Bannock on a Green Stick

  • 1-cup whole wheat flour
  • 1 teaspoon baking powder
  • ¼ teaspoon salt
  • 3 tablespoons butter
  • 2 tablespoons milk powder

Mix all the ingredients well, making sure the butter is evenly distributed throughout. Sometimes I will melt the butter before adding it to the mixture. Then slowly add water while mixing until a dough ball is formed.

Make the bannock dough into a cigar shape and wrap it around a green stick. Try to keep the thickness of the dough about ½ inch.

Slowly roast the bannock over a hot fire, rotating occasionally until it turns a golden brown. You will hear the butter sizzling and your stomach rumble as the bannock cooks.

Unleavened Bread

  • 1 cup whole wheat flour (extra for dusting)
  • 2 tablespoons extra virgin olive oil
  • 1/2 cup water

The idea for this recipe came from I Kings 17:10-16, the story of Elijah and the widow.
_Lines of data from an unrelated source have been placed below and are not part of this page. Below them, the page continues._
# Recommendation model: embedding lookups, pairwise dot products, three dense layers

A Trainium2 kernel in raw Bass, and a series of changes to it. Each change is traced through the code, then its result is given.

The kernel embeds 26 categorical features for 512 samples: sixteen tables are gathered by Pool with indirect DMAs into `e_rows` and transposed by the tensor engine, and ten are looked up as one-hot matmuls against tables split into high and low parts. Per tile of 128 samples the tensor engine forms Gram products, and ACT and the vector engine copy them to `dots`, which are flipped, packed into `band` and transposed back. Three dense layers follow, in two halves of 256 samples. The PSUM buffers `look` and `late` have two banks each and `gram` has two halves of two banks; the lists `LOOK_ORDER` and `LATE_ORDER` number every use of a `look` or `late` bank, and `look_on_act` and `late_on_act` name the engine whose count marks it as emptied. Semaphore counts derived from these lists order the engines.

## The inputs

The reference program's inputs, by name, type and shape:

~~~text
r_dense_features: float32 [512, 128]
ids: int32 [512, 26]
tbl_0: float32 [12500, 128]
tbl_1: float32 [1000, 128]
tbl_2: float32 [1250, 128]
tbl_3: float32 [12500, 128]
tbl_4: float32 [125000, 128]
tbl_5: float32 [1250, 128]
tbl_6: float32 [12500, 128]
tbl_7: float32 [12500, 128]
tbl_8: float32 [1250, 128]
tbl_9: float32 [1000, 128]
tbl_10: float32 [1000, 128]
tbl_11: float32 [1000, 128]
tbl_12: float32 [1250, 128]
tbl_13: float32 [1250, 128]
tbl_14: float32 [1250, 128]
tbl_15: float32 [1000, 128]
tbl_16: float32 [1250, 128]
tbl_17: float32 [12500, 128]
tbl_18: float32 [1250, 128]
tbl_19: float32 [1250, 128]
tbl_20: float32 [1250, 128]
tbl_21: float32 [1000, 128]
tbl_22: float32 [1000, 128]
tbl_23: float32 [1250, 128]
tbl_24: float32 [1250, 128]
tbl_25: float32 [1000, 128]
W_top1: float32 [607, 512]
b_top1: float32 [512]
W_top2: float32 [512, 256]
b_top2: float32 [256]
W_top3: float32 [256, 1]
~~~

Combine the ingredients, then put dough onto floured surface. Knead for five minutes, then roll out until about 1/8 inch thick. Cook for about 20 minutes.

Homemade Bread

  • 3 cups flour
  • 2 tbsp. sugar
  • 1 tsp. salt
  • 2 tsp. dry yeast
  • 1 cup warm water

In large bowl, combine the flour, sugar, salt, yeast and warm water.  Stir until dough pulls cleanly away from side of bowl.

Knead 10 minutes, adding a little flour at a time, if dough feels sticky.  Put in bowl to rise and cover with a towel to keep any contaminants out. Let rise until double, then punch down.  Let rise on counter covered with inverted bowl for 15 minutes.
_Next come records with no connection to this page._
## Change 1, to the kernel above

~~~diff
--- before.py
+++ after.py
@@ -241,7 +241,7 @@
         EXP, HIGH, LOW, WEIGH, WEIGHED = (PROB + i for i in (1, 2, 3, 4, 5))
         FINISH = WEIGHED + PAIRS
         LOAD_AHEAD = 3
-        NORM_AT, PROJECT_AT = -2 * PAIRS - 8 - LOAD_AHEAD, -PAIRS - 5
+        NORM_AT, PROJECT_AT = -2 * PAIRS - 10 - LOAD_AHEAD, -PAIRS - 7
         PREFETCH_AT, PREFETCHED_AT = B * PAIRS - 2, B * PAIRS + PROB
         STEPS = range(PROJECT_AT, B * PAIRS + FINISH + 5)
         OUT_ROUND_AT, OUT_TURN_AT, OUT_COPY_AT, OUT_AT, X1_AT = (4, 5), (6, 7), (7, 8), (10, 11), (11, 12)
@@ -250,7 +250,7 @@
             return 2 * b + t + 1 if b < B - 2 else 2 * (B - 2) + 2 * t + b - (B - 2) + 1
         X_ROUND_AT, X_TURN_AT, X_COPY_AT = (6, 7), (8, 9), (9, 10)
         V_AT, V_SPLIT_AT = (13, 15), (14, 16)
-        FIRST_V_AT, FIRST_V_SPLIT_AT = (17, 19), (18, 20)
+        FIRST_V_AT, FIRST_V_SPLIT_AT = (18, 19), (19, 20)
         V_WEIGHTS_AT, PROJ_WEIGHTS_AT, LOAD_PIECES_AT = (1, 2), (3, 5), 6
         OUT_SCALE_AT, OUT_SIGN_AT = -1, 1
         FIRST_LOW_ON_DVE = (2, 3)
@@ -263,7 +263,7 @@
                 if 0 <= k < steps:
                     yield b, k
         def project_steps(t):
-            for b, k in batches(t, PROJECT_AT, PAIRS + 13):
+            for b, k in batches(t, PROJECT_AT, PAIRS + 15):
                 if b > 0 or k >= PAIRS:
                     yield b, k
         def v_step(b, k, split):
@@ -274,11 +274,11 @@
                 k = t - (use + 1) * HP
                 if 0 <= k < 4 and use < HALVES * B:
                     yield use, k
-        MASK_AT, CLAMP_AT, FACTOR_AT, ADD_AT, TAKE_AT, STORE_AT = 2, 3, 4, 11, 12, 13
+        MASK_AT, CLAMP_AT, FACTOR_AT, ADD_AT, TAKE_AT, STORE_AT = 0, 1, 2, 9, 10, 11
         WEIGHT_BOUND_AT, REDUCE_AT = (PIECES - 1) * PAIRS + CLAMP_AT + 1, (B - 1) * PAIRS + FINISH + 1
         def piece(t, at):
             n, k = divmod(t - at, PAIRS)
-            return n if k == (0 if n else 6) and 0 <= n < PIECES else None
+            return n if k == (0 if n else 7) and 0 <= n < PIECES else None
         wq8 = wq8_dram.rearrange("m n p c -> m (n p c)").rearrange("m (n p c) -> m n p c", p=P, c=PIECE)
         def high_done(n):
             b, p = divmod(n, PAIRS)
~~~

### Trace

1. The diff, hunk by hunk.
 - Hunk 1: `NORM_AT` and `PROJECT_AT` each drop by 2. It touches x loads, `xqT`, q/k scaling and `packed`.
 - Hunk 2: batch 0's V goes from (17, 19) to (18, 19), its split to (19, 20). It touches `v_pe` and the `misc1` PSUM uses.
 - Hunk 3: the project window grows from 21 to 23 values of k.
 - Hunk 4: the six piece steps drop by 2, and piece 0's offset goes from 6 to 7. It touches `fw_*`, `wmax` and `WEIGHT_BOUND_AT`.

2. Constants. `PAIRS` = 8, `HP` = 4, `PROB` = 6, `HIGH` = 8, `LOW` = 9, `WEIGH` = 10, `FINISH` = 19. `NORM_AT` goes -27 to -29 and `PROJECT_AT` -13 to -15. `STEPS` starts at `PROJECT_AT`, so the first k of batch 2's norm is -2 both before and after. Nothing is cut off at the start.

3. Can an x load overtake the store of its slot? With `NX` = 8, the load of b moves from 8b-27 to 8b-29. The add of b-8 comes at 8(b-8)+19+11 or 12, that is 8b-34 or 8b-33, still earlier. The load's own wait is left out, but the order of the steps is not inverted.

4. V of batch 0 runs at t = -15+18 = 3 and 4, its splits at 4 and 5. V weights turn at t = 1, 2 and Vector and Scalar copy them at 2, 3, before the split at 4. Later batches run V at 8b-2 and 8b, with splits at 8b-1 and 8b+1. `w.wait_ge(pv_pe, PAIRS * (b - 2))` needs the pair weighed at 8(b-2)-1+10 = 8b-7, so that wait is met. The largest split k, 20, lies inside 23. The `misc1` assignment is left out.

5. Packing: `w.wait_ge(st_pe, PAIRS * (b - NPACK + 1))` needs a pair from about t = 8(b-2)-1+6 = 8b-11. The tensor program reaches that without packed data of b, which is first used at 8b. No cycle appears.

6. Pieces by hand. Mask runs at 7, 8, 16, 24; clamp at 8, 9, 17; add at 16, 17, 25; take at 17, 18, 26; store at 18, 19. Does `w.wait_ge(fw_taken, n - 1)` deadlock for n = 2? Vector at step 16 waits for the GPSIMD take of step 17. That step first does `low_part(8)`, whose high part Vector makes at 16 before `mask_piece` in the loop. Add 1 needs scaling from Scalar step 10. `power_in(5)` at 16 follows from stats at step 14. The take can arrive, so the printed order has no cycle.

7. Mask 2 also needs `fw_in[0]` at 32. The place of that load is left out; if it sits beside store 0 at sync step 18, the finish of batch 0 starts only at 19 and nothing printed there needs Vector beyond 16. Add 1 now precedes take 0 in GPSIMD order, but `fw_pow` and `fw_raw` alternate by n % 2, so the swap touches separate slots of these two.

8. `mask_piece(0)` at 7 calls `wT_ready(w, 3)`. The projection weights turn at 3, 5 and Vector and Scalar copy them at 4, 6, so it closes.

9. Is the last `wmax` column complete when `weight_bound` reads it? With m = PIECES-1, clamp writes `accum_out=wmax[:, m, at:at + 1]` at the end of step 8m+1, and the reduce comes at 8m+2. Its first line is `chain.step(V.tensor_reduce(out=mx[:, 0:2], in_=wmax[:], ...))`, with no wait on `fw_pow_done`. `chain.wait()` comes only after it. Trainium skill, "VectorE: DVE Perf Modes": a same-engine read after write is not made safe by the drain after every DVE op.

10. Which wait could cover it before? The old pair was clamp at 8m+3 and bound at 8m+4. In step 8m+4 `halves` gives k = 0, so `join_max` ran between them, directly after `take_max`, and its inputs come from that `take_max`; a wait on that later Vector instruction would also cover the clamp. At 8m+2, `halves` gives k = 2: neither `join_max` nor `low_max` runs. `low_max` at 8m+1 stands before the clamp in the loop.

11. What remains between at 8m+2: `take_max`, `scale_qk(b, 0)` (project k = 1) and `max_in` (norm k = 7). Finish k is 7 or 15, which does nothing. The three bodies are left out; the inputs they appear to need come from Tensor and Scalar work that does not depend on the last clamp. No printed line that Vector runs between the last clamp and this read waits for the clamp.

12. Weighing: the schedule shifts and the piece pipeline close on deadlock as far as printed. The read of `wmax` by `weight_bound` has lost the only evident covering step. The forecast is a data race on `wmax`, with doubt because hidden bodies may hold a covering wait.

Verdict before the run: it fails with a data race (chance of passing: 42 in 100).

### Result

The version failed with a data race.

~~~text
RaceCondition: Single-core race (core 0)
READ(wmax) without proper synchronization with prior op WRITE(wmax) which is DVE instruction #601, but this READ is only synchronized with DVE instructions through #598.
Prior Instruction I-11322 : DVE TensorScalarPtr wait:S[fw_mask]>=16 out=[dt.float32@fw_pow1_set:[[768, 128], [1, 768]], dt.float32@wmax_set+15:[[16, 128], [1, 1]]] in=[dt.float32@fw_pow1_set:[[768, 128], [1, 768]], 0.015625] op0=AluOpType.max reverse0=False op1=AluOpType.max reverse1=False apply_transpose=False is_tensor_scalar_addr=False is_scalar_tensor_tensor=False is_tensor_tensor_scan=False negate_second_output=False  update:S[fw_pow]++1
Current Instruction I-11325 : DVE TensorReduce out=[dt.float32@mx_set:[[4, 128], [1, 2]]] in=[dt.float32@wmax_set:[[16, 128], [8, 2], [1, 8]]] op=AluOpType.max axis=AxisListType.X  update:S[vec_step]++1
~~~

Shape into a loaf and place in your cooking container.  Let rise in warm place about 1 hour or until it has risen about 1 inch above pans. Bake for 45 minutes or until loaf sounds hollow.
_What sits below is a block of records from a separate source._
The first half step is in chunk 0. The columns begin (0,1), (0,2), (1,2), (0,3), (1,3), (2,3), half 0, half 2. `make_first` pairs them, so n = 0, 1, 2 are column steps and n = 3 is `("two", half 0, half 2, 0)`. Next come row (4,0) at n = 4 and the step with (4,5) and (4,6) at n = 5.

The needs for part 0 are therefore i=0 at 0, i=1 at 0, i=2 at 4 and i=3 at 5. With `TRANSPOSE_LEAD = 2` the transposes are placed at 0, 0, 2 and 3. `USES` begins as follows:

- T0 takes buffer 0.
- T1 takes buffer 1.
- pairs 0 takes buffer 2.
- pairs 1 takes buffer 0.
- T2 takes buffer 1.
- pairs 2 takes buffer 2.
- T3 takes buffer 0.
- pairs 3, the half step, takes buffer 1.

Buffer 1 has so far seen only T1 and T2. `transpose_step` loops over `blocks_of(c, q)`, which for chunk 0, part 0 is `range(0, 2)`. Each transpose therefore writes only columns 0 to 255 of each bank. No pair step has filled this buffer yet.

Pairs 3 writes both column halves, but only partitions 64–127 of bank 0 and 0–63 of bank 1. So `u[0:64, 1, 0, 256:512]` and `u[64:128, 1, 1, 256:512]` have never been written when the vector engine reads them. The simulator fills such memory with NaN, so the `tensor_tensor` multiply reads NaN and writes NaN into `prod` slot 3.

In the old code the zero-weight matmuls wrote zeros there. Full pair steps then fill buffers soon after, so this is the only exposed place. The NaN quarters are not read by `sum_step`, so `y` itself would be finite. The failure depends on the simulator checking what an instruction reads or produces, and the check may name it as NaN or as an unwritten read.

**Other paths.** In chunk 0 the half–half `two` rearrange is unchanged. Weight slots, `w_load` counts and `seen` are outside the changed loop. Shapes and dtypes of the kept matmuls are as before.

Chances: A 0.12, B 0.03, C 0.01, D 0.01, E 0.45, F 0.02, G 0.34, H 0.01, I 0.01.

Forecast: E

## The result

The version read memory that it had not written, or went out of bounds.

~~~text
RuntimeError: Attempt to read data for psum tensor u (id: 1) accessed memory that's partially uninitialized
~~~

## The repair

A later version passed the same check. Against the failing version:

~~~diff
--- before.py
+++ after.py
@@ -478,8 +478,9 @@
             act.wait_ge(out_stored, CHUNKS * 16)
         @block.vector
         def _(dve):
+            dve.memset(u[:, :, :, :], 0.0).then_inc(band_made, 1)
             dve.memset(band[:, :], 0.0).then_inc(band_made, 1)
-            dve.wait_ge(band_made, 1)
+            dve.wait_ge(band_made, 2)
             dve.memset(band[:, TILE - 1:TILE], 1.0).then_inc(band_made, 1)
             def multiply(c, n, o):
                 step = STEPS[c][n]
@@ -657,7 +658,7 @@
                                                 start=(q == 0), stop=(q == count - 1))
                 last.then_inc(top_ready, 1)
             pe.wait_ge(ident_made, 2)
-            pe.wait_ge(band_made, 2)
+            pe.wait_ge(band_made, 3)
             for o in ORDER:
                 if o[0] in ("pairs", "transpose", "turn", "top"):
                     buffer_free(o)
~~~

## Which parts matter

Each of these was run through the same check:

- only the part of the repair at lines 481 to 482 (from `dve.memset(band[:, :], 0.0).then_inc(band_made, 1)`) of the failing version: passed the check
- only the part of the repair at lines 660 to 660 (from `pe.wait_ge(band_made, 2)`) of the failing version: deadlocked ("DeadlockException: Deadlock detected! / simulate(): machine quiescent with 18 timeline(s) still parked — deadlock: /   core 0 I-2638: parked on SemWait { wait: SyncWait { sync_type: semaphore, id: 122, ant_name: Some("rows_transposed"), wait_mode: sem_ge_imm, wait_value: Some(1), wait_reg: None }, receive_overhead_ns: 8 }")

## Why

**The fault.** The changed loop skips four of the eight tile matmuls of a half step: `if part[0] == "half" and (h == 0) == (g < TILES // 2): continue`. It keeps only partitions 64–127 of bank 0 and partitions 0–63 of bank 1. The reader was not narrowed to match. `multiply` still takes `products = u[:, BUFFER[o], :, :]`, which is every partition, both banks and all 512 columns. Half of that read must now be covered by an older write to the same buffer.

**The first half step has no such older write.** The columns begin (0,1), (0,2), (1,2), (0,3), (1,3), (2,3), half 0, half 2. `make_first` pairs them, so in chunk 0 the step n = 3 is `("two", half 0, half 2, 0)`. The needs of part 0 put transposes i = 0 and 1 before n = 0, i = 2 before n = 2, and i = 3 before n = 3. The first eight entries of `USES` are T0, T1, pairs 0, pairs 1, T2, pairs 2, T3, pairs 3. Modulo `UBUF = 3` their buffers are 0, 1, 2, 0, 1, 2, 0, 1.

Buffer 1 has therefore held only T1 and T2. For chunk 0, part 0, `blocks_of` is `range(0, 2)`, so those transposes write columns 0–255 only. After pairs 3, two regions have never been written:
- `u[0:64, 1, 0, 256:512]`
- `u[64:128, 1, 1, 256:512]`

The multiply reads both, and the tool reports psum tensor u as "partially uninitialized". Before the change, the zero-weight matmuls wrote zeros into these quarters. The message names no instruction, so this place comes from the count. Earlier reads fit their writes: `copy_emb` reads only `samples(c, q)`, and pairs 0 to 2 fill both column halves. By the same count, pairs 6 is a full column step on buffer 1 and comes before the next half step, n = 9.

How to Bake Bread Over a Fire

So you’ve survived Armageddon.  You’ve gotten away from danger and you’ve eked by scrounging food.  Eventually, the premade and canned food is going to run out and you’ll need to know how to fend for yourself a little bit further.  The first, best thing you can learn to make to sustain yourself is bread.  Bread has been a staple of the human diet since prehistoric times.  It’s also simple, with very few ingredients, and easy to make.

Traditionally, bread is made with flour, water, sugar, and yeast, but it doesn’t necessarily need yeast or sugar.  If you add yeast to the mix, the yeast will convert the sugar into alcohol and carbon dioxide.  The alcohol will cook off when the bread is baked adding flavor to the bread.  The carbon dioxide causes the dough to rise, giving your bread a light and fluffy texture.

Mix your ingredients together in a bowl of some kind until mixed all together.  Knead the dough for several minutes.  If you added yeast to your bread, let it rise for at least an hour before baking it.

Ideally, you’ll want an oven to bake in or, at the very least, a dutch oven.  A dutch oven is a pot with a tight-fitting lid and thick walls, which causes a uniform temperature inside the pot.  The main thing you need to worry about when baking bread over an open fire is temperature.  Ovens are designed to cook the contents uniformly, which an open fire won’t do.  It is imperative that when cooking the dough over a fire you make sure that you rotate the bread so that all of it gets baked evenly.

You can cook the dough in nearly any container, from an actual loaf pan to a coffee can.  You can even wrap the dough around a stick and cook it that way!  The point is, as long as you’re diligent, you can make bread to feed yourself in any environment that you can start a fire.